(JTA) — Feel like The New York Times was too soft on Tony Hovater, the Nazi sympathizer with good manners and arched eyebrows?
If so, you might be pleased to learn that in the aftermath of The Times article, Hovater and his wife were fired from their restaurant jobs this week. The newlyweds will also be moving out of their house in New Carlisle, Ohio, for safety and financial reasons.
“It’s not for the best to stay in a place that is now public information,” Hovater told the Washington Post on Thursday.
The Hovaters’ extreme views may have cost them their income — but they are hardly broke. The couple’s white supremacist friends have launched a fundraising campaign on a crowdfunding site called GoyFundMe, which riffs off the popular fundraising website GoFundMe.
The online campaign aimed to raise $1,000. As of Thursday afternoon, it was over $8,600.
Hovater, 29, is a co-founder of the Traditionalist Worker Party, a neo-Nazi group that protested at the white supremacist rally in Charlottesville, Virginia, in August. The Times profile published Saturday called him “a committed foot soldier” of the far right and noted his extremist views, from advocating white supremacy to denying the Holocaust.
A chorus of critics, though, called out the article for appearing to normalize Hovater and not pushing back on his views. The profile portrayed Hovater as the “alt-right” version of a hip millennial, with “Midwestern manners [that] would please anyone’s mother.” Notably the article did not challenge his claim that Hitler was “chill” when it came to the question of exterminating the Jews.
In a response to the critics, a Times editor regretted the offense caused by the piece but defended the need to “shed more light, not less, on the most extreme corners of American life.”
The supporters’ fundraising campaign is known as the Hovater Support Fund. Its page blames “Communists, Antifa and general basement-dwelling ne’er-do-wells” for getting the Hovaters fired, and asks for donations in the spirit of Christmas.
As it happens, the campaign appears to be among the tamest campaigns on GoyFundMe, which employs the sometimes pejorative word “goy” — which means “nation” in Hebrew but commonly refers derogatorily to non-Jews. White supremacists on the internet have taken recently to re-appropriating the term.

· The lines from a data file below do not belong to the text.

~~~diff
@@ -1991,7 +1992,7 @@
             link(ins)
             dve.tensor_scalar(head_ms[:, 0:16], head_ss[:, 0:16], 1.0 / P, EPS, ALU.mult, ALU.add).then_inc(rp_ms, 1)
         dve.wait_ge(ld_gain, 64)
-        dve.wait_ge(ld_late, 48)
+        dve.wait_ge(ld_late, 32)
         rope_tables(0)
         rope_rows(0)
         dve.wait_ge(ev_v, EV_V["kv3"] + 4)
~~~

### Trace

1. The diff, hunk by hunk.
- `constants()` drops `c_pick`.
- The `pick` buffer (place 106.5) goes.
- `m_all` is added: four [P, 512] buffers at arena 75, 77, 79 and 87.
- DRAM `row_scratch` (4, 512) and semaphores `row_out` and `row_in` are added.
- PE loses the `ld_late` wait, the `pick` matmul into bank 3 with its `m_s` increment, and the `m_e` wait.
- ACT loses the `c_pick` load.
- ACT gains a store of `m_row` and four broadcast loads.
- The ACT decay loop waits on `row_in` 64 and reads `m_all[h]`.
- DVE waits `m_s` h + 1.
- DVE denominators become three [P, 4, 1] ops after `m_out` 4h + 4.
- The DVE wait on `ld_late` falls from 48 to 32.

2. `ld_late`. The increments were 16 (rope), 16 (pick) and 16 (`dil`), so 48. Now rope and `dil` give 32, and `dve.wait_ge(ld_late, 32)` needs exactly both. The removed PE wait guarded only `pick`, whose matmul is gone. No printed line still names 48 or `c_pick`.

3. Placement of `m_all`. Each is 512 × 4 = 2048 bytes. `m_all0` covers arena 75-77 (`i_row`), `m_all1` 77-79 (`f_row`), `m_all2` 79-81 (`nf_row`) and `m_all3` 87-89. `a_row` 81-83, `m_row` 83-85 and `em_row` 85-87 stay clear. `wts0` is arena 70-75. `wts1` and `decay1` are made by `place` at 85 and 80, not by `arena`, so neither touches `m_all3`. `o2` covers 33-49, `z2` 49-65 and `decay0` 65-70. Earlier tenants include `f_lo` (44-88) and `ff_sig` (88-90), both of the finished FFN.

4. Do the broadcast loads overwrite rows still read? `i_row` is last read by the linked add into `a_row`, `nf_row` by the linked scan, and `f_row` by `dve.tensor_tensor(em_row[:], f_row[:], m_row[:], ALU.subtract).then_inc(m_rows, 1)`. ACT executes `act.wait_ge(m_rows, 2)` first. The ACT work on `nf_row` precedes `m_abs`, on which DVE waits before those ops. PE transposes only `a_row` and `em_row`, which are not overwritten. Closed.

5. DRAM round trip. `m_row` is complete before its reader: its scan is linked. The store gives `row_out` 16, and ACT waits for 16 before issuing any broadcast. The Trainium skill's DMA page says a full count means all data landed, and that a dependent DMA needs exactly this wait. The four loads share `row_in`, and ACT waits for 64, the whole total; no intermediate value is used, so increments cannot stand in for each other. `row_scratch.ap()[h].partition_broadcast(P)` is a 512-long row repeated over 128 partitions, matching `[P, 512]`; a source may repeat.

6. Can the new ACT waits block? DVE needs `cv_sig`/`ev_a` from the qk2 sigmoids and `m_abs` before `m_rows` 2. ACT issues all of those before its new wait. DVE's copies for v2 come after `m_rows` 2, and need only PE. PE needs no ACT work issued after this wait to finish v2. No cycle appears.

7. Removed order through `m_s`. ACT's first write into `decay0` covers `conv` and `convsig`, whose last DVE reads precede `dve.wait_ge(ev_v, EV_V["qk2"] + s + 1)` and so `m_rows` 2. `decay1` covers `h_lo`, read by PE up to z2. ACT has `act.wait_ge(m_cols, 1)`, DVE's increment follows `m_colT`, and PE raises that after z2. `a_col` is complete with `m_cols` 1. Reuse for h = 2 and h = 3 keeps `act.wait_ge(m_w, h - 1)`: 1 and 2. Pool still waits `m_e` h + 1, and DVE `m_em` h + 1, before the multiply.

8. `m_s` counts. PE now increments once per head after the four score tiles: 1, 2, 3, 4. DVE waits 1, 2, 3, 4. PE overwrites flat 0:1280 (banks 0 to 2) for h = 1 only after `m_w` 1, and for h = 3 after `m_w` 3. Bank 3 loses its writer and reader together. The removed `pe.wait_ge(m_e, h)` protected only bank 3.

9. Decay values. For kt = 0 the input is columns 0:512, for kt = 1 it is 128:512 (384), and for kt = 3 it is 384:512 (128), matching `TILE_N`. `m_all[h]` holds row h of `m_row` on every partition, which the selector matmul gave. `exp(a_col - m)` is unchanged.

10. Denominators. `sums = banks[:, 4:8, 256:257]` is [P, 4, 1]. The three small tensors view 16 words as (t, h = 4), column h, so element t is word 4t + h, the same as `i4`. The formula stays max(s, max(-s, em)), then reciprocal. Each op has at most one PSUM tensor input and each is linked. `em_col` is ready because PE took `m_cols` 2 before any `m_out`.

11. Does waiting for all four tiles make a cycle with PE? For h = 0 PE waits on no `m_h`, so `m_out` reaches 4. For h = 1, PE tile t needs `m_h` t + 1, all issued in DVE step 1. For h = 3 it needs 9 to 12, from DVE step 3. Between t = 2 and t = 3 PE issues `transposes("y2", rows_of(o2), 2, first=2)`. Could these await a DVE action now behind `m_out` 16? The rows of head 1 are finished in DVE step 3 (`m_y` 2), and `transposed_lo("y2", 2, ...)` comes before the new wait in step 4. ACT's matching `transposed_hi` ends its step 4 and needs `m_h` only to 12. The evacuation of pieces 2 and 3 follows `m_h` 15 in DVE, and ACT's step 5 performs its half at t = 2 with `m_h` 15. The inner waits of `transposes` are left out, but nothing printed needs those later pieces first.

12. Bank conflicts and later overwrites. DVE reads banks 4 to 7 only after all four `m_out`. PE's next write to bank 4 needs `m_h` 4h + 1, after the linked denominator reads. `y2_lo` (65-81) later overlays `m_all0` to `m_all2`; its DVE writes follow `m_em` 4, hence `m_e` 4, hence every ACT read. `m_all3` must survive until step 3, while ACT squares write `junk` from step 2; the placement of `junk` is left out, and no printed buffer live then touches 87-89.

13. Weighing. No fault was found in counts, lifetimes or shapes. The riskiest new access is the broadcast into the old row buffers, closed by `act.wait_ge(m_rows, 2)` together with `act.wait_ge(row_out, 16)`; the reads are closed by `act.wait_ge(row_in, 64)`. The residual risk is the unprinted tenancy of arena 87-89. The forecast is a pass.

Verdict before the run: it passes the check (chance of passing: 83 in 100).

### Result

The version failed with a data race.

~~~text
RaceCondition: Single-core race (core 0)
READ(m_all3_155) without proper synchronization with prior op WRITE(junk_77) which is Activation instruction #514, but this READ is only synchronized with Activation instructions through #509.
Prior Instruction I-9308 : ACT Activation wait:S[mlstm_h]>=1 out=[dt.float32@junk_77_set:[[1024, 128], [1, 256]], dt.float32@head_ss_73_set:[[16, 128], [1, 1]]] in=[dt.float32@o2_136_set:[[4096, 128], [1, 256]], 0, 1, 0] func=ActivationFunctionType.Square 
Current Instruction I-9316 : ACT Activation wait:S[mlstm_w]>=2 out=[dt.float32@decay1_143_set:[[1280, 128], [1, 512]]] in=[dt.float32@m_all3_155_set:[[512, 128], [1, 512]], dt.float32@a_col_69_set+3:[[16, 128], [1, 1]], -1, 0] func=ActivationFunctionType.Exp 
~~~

GoyFundMe bills itself as part of the “alt-tech” community, a group of social media sites for the alt-right that do not censor white supremacist content.
“If you, like us, find that shutting down accounts and refusing service to anyone simply because their ideas are different or unpopular, we invite you to check the following websites and lend them your support if you can,” GoyFundMe’s description of alt-tech reads. “Doing so will help to ensure the continued rise of Alt-Tech companies, as well as to keep free speech and a true diversity of ideas alive and well on the web.”
A few campaigns on GoyFundMe, which launched in late August, aim to raise money for those arrested during the Charlottesville rally. One “Defense Fund” features icons of Nazi-style eagles and declares “We won the battle. Now let’s win the war.”
Another is called Republic of Florida Needs Shekels, which seeks to raise $5,000 to finance a militia. The campaign includes a video of people wearing storm trooper helmets (think Nazi, not “Star Wars”). It has raised $20.
But perhaps the most bizarre campaign is one to launch a “Jewish Interracial Dating Website” called Kosher Swirl. The campaign’s creators hope to raise $10,000, claiming that they “are trying to give back to Jews by creating an interracial dating site” — one that won’t allow white people to join.
Their total so far: bubkes. That’s zero, GoyFundMe crowd.